DEFENSE DEPT. SAFETY SPECS


my boss sent me to a four hour intensive session on ammunition production safety specs. the teacher sent by some outrageously priced contractor came in late.

HOUR #1 HE told a few bizarre, bigoted (mainly black and jew) jokes, drank his coffee, ate his box of donuts, adjusted his 42" belt, looked for a blackboard, chalk, took attendance, asked for a projector, waited for installation of projector, searched for electrical outlet, waited for bulb to be replaced, informed us of a rabbi's bad behavior on his holiest day, and blackpeople eating watermelon, burped, went for a pee, loosened his pants, and called for a break.

HOUR #2 after our coffee break we got down to serious work. we introduced ourselves, distributed boilerplate worksheets and textual materials (perfect for our engineers and scientists). teacher actually picked up a piece of chalk and started making diagrams, squares, and circles on the board. he then inserted a graphic into the projector which to my surprise he knew how to work. trying to stay awake i drew a variety of pictures on my worksheet.

HOUR #3 very soon teacher began complaining about hunger pangs and as happy as a pig in shit about his great presentation sent us on our way early after distributing framed certificates with our names, official imprints and signatures for course completion, he asked for directions to the cafeteria and disappeared.

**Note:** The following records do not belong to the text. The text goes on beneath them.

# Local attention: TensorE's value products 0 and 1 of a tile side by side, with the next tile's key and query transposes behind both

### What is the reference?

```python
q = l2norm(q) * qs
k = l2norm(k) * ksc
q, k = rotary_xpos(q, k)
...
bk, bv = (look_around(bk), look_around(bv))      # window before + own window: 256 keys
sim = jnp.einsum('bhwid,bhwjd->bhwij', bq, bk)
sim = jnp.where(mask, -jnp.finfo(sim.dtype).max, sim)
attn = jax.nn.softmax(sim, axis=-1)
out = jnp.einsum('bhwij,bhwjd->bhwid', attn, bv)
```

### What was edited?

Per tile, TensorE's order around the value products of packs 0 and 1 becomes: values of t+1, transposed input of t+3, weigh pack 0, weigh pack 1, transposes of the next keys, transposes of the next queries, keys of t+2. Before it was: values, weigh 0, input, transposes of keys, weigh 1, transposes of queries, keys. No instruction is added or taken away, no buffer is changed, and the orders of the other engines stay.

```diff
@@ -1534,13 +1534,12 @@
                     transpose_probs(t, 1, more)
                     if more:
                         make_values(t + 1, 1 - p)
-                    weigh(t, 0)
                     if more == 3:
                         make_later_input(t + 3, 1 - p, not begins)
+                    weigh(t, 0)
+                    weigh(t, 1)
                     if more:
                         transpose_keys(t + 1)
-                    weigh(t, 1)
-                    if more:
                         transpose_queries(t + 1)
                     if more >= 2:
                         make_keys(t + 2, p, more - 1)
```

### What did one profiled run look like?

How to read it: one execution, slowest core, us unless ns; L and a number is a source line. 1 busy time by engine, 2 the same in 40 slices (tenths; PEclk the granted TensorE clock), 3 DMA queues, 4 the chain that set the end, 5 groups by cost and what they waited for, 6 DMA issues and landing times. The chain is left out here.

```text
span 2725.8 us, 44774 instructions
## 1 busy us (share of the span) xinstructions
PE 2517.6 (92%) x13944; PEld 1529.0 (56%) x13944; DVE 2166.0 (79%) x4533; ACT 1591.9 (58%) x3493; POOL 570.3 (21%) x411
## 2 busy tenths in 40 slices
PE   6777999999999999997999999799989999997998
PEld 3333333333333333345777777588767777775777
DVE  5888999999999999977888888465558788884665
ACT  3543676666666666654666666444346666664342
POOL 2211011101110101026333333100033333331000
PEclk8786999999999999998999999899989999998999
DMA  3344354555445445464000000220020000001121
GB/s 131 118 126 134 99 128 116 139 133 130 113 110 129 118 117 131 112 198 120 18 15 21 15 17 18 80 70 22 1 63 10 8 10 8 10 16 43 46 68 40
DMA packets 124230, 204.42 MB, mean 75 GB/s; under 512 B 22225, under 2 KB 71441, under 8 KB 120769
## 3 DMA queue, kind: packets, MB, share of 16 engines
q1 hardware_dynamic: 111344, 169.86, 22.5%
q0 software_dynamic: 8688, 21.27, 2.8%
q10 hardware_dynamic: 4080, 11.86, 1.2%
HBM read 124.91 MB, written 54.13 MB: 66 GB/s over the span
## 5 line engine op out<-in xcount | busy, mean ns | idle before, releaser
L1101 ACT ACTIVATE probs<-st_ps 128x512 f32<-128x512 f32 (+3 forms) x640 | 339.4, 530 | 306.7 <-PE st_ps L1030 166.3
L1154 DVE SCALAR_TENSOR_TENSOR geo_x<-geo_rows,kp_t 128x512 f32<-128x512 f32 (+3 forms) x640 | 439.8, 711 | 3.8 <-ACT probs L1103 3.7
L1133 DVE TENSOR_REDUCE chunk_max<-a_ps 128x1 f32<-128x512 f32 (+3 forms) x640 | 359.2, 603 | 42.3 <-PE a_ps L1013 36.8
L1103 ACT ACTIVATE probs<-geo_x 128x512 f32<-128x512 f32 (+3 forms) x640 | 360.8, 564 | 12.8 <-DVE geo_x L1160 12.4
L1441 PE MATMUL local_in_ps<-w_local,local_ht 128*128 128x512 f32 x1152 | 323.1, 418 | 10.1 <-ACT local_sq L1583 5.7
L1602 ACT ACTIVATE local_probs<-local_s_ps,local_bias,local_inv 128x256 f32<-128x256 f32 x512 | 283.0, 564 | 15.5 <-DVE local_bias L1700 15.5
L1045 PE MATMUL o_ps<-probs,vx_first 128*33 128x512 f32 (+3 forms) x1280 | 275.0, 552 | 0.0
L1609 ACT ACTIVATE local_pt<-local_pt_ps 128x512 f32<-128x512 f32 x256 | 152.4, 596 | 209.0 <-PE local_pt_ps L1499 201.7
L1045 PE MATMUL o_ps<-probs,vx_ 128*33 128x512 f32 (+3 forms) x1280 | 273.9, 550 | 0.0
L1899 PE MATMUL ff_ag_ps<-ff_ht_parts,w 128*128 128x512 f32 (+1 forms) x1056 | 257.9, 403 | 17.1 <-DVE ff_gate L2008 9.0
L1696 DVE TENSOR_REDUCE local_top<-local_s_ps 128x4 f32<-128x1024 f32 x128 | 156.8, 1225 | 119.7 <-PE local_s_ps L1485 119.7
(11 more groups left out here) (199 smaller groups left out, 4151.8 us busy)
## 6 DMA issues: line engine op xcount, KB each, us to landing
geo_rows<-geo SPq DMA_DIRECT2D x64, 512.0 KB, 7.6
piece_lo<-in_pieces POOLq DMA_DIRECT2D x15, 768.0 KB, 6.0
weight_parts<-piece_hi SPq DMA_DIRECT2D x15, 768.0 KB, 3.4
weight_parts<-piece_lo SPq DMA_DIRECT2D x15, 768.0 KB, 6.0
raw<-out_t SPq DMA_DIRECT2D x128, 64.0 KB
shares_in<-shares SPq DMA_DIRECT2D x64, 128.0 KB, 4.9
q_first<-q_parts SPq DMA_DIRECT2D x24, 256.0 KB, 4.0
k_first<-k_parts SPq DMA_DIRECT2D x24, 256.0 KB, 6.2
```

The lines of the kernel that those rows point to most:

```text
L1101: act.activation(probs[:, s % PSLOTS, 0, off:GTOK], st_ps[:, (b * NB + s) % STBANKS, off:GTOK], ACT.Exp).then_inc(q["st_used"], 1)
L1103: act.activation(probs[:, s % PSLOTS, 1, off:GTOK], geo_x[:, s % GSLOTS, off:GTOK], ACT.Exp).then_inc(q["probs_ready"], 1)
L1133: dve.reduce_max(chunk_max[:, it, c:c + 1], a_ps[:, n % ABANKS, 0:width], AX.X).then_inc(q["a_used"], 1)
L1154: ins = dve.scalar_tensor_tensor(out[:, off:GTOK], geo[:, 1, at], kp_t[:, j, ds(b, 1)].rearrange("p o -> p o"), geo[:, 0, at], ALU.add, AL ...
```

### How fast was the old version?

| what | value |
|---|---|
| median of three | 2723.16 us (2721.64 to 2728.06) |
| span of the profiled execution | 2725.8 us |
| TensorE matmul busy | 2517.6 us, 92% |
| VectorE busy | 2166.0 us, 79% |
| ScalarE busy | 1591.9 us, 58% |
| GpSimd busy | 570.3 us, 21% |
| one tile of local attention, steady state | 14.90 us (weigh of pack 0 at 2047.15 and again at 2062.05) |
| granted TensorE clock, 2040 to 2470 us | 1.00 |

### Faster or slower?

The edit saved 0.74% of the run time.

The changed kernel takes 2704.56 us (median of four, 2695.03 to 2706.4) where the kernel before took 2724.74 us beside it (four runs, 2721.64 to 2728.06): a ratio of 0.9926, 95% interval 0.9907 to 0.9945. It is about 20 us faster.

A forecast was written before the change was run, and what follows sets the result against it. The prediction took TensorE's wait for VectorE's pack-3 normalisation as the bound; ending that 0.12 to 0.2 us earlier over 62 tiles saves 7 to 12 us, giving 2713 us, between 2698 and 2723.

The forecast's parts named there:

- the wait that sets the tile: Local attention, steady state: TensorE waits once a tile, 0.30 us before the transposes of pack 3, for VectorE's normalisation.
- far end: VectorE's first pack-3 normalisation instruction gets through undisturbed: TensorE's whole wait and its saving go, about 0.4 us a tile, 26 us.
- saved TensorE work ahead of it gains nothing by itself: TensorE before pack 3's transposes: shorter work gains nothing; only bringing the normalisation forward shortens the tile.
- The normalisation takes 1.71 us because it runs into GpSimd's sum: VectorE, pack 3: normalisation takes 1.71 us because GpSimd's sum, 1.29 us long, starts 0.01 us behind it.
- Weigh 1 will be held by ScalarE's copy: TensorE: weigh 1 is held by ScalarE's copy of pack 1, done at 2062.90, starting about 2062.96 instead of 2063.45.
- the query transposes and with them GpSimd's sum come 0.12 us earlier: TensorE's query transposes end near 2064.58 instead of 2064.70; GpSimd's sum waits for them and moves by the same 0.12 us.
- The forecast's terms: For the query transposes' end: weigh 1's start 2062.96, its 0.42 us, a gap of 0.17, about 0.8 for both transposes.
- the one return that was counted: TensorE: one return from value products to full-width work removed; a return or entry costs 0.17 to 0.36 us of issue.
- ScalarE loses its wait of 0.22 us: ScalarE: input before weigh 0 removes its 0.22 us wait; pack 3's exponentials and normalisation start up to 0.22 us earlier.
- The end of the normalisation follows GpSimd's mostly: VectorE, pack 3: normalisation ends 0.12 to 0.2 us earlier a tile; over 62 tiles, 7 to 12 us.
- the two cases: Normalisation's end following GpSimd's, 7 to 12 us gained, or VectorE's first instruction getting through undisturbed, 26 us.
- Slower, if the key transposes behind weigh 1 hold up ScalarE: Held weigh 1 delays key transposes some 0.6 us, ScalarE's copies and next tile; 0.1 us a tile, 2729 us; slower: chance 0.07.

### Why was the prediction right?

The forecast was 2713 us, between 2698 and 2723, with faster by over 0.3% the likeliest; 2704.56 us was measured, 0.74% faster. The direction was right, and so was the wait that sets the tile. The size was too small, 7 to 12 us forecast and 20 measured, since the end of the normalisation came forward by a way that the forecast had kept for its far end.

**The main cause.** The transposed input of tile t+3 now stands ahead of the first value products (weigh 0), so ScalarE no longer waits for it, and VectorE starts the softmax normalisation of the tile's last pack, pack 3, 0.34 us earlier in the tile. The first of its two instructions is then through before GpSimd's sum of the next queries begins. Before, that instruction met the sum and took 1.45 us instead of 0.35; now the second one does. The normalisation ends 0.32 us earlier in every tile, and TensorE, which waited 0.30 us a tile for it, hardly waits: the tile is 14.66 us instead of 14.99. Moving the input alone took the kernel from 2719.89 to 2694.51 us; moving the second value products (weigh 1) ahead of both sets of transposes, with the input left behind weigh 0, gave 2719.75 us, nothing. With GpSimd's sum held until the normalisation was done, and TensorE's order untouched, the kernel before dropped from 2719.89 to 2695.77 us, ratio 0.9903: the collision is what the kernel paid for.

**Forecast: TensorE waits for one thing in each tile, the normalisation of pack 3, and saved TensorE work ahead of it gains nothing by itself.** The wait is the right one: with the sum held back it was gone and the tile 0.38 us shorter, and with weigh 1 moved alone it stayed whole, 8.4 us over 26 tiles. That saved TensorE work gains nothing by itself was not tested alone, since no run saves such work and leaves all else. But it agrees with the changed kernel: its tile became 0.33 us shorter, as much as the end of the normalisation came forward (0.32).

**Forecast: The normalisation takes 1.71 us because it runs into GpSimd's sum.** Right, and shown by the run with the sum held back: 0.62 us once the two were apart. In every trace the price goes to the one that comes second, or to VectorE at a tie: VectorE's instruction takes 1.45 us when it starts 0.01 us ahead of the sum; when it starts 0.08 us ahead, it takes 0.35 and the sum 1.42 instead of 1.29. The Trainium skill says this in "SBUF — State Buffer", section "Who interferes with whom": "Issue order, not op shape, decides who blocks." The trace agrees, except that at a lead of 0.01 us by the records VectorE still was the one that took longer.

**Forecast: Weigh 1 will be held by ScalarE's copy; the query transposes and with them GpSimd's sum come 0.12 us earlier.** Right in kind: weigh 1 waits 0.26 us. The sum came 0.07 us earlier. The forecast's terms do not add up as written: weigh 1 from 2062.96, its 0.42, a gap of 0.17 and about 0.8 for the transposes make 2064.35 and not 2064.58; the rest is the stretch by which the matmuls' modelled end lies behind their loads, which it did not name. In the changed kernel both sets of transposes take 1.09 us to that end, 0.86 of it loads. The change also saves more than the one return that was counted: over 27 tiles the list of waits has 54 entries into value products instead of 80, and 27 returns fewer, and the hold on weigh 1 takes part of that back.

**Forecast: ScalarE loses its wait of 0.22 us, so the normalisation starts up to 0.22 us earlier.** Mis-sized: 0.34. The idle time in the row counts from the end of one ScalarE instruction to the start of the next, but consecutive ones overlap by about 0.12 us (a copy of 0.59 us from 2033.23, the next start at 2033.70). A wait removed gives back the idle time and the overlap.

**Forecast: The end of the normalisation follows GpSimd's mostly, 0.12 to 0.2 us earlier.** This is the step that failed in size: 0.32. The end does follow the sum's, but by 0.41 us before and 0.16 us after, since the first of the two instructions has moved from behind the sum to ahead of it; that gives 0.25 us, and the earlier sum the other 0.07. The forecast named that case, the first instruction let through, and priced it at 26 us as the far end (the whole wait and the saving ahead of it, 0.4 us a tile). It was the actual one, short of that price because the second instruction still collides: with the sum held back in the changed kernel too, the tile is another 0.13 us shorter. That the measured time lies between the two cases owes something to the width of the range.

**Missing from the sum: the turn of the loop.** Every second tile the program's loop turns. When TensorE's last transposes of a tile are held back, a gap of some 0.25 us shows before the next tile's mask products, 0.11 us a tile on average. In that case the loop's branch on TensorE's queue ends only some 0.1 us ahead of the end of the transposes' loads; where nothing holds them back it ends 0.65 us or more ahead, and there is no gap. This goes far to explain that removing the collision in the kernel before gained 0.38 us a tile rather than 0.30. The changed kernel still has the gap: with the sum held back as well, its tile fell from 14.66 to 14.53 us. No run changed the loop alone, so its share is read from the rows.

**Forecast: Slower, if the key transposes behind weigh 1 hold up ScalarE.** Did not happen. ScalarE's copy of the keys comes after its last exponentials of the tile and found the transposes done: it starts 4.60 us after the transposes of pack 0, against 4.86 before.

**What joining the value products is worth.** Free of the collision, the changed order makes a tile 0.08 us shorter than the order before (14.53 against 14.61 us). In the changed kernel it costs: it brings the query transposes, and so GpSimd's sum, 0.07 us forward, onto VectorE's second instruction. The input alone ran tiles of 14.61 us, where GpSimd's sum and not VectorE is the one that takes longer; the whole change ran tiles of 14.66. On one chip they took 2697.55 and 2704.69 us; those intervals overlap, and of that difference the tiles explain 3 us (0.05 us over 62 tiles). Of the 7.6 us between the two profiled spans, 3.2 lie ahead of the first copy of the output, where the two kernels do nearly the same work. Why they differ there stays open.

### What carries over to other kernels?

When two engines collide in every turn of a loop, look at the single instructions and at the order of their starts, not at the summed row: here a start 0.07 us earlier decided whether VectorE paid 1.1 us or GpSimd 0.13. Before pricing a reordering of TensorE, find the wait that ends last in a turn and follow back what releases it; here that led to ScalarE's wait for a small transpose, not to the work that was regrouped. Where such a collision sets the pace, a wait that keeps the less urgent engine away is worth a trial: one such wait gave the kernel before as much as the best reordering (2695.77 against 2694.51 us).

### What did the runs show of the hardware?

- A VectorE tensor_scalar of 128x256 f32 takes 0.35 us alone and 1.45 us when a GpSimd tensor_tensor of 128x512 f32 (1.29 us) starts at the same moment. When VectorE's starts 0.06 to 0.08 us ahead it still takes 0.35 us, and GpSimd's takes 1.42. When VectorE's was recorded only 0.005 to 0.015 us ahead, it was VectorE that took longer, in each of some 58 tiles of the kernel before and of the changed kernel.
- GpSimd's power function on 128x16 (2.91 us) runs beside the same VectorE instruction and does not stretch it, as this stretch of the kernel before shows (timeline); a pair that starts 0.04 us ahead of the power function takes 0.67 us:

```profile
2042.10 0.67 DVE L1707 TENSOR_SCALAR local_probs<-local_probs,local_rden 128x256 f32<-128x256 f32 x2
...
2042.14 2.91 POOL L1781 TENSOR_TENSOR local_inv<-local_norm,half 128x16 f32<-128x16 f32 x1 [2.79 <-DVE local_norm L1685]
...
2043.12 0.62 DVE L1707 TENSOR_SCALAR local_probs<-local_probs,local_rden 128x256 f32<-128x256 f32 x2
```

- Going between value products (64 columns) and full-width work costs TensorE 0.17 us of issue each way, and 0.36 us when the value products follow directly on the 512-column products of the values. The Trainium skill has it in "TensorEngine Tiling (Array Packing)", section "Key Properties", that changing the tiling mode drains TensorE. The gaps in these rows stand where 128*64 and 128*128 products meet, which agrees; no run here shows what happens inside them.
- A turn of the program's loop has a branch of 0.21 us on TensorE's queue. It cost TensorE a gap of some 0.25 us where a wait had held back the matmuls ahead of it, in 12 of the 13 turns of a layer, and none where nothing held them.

now fully prepared and anxious to start my project with new and exciting information of geometric figures on a pad i returned to the office enthusiastic to write up my first safety spec to keep our nation and defenses secure. this is why we're the greatest nation on earth. yea!




armed with my complete safety instructional cookbook, canned textbook answer sheet, boilerplate worksheet, automaton like defense dept. mentality conducive to a stepford person(or sparta, new jersey) mentality, and framed certificate certifying that i was an expert in determining ammunition safety with imprimatur, raised seal and appropriate signatures i reported to my bossman's office.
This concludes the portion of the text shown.